Ne pas confondre les trois tirets
Le deuxième piège est plus sournois, parce qu’il ne bloque pas : il laisse passer une erreur. Trois caractères se ressemblent à l’écran et n’ont rien à voir.
Le trait d’union, celui de la touche 6 sur AZERTY, sert aux mots composés et aux coupures de ligne. C’est lui qu’il faut utiliser dans une URL, un slug ou un nom de fichier destiné au web, parce que les moteurs de recherche le traitent comme un séparateur de mots.
Le tiret bas ressemble à un trait d’union posé sur la ligne de base. Il est réservé aux contextes techniques : noms de variables, identifiants, fichiers système. Dans une URL publique, il fonctionne moins bien qu’un trait d’union, ce que beaucoup de boutiques en ligne découvrent après avoir généré des milliers de liens.
Le tiret cadratin, plus long, sert à la ponctuation — comme dans cette phrase. Il remplace une parenthèse ou introduit une incise. Il n’a aucune place dans un nom de fichier, et un export CSV mal configuré le transformera en caractère illisible.
Trois systèmes, trois logiques de clavier
Les équipes qui travaillent sur plusieurs machines se heurtent vite à un autre problème : les raccourcis ne sont pas transposables. Sur Windows, la combinaison AltGr ouvre la troisième couche du clavier, celle des arobases, crochets et accolades. La séquence Alt suivie d’un code numérique sur le pavé reste la méthode universelle pour les caractères rares, à condition de disposer d’un pavé numérique — ce qui exclut la plupart des portables compacts.
Sur macOS, la touche Option joue le rôle d’AltGr mais avec une cartographie différente : les accolades, les crochets et le tilde ne se trouvent pas aux mêmes endroits. Le visualiseur de clavier intégré, affichable depuis la barre de menus, montre en temps réel ce que produit chaque modificateur.
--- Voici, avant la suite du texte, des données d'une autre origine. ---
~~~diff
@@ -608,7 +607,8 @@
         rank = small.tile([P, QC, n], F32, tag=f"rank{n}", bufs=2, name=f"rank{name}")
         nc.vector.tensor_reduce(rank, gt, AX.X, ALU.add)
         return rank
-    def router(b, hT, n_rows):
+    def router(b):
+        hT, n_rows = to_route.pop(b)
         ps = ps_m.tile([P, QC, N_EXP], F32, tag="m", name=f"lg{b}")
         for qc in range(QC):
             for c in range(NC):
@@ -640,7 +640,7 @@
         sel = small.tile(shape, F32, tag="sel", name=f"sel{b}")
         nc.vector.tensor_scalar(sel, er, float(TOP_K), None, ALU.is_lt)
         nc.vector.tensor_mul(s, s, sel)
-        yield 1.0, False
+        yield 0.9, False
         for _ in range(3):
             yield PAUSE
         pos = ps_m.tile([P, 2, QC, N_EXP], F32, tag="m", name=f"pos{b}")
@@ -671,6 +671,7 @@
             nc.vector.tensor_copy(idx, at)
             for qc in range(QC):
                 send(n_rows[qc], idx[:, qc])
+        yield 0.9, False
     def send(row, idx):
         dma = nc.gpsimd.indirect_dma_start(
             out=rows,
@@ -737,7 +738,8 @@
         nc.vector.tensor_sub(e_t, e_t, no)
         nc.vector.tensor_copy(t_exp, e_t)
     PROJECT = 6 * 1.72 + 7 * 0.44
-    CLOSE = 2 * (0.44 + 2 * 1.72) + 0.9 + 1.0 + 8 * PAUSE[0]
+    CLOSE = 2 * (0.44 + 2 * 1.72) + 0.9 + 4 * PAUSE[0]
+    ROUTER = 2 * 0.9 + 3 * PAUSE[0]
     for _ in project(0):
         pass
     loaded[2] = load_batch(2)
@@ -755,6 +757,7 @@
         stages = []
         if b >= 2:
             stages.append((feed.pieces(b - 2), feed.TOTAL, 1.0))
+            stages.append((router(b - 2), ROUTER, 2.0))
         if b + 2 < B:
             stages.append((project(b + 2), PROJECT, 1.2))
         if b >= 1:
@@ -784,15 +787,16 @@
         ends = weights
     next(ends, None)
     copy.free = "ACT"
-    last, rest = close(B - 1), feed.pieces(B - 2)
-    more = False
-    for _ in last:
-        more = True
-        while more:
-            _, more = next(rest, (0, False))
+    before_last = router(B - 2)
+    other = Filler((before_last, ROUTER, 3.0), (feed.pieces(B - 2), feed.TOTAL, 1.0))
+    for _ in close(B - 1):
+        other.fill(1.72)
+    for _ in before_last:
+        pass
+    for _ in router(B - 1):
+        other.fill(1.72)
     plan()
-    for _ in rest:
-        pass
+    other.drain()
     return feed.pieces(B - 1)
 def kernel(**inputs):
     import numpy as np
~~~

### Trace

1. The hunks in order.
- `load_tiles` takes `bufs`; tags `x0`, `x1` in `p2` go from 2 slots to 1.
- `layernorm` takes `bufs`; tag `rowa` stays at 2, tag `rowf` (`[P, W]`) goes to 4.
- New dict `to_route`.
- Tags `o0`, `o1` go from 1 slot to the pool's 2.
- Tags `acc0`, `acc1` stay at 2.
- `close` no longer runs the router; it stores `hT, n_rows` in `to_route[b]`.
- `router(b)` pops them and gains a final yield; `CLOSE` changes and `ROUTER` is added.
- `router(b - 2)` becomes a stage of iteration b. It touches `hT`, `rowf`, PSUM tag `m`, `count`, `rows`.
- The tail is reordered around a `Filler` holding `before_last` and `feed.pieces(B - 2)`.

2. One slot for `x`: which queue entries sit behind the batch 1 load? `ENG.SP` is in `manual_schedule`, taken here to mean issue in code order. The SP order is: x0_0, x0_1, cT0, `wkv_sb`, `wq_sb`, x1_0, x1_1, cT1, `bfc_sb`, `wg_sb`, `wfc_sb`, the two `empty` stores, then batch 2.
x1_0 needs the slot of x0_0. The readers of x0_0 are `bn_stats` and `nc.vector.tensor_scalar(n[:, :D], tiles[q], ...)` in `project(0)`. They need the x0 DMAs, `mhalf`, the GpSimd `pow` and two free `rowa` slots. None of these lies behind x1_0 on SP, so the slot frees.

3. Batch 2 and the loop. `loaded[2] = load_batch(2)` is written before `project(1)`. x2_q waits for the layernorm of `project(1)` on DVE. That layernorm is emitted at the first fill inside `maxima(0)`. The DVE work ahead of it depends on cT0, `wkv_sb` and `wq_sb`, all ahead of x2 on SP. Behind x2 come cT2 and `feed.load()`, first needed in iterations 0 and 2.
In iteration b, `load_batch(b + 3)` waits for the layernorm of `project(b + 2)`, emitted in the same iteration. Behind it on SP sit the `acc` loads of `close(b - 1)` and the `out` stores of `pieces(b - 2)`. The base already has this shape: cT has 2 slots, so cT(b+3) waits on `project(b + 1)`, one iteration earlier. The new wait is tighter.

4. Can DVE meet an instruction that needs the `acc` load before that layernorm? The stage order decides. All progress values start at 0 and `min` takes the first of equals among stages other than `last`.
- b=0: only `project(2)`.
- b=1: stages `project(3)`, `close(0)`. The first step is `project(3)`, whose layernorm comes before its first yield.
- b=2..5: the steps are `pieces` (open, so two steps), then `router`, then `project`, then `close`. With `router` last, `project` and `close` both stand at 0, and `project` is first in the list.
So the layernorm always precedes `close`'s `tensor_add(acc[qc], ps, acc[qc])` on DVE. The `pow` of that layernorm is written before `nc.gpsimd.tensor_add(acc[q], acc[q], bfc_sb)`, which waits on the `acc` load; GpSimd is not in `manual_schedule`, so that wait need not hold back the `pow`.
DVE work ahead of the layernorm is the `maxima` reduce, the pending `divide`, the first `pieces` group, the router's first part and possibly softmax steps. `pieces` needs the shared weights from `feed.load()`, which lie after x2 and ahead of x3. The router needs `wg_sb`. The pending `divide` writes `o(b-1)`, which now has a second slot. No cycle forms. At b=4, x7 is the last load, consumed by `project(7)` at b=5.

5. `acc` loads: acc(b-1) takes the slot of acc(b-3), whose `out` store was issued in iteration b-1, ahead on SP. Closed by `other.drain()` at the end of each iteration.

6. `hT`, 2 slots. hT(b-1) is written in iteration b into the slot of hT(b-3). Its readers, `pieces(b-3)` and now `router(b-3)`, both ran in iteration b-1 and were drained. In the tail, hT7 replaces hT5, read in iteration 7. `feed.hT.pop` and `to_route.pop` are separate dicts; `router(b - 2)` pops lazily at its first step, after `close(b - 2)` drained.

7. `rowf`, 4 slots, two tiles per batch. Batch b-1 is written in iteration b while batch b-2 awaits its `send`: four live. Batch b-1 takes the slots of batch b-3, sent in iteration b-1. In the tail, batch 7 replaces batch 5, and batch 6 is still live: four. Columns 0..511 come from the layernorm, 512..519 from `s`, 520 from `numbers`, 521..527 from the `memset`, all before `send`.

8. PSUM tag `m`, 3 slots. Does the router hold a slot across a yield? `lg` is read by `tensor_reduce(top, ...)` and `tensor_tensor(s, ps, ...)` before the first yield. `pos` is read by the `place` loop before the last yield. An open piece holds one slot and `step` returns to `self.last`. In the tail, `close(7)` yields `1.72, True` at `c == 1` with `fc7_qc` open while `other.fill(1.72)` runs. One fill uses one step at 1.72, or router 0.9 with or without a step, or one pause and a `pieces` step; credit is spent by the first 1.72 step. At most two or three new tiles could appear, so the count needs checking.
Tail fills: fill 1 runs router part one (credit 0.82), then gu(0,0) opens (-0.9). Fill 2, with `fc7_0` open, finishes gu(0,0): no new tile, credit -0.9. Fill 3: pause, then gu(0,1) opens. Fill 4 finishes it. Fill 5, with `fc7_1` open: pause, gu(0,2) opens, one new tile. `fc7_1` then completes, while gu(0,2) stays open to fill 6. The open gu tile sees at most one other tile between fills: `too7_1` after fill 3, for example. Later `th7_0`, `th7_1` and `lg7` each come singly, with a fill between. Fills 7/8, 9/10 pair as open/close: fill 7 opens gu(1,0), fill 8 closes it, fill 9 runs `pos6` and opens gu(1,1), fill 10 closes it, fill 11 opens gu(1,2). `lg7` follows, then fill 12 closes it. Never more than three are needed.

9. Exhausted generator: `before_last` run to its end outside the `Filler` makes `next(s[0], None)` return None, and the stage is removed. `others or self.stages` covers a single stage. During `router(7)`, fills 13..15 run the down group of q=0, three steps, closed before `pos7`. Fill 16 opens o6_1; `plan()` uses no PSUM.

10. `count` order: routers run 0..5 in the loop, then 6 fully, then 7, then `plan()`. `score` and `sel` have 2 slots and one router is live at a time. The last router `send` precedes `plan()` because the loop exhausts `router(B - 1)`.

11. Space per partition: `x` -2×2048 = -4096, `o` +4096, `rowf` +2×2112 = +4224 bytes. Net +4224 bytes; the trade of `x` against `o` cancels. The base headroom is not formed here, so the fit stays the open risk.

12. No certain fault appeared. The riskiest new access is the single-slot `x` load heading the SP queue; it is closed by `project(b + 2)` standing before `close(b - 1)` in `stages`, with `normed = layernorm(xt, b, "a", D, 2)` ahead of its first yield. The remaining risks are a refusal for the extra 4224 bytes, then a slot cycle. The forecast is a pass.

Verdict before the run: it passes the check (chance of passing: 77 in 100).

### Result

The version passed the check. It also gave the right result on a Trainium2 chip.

C’est l’outil le plus rentable à activer en cinq secondes.
Sur Linux, la touche Compose offre une approche différente et plus mémorisable : une séquence logique de deux caractères produit le symbole voulu. Elle ne s’active pas par défaut, mais elle transforme la saisie des caractères accentués et des symboles mathématiques.
Automatiser ce qui revient tous les jours
Au-delà des raccourcis natifs, la vraie économie vient de l’automatisation des chaînes répétitives. Les trois systèmes disposent d’un mécanisme de remplacement de texte intégré : vous définissez une abréviation, elle se transforme en texte complet à la frappe.
Pour une activité de e-commerce ou d’édition, les candidats évidents sont les mentions légales d’affiliation, les formules de garantie, les en-têtes de tableaux comparatifs, les préfixes de références produits. Une abréviation de quatre lettres qui déploie trois lignes de mentions obligatoires se rentabilise dès le dixième usage.
Les outils tiers vont plus loin : sur Windows, un script de remaniement clavier permet d’assigner un caractère fréquent à une touche inutilisée. Sur macOS, l’application Raccourcis déclenche des séquences complètes depuis une combinaison unique. Dans les deux cas, la règle reste la même : n’automatisez que ce que vous avez déjà fait vingt fois à la main, sinon vous passerez plus de temps à configurer qu’à produire.
Avant de publier un lot de fiches, trois contrôles rapides évitent l’essentiel des incidents. Vérifier qu’aucun nom de fichier image ne contient d’espace ni d’accent, car les serveurs les encodent de façon imprévisible. Vérifier que les slugs d’URL n’utilisent que des traits d’union, jamais de tiret bas. Vérifier enfin que les exports CSV sont enregistrés en UTF-8, faute de quoi tous les caractères accentués et tous les tirets longs se dégradent à l’import.
À retenir
La productivité rédactionnelle ne se gagne pas en tapant plus vite, mais en supprimant les arrêts. Trois gestes suffisent à récupérer l’essentiel du temps perdu : apprendre la combinaison du tiret bas sur sa propre machine, distinguer clairement les trois tirets selon le contexte technique ou éditorial, et automatiser les chaînes de texte qui reviennent tous les jours.
Ces réflexes ne demandent aucun outil payant et se mettent en place en une après-midi. Sur une activité qui publie plusieurs dizaines de fiches par mois, ils se traduisent par un gain mesurable dès la première semaine, et surtout par beaucoup moins d’erreurs à corriger après publication.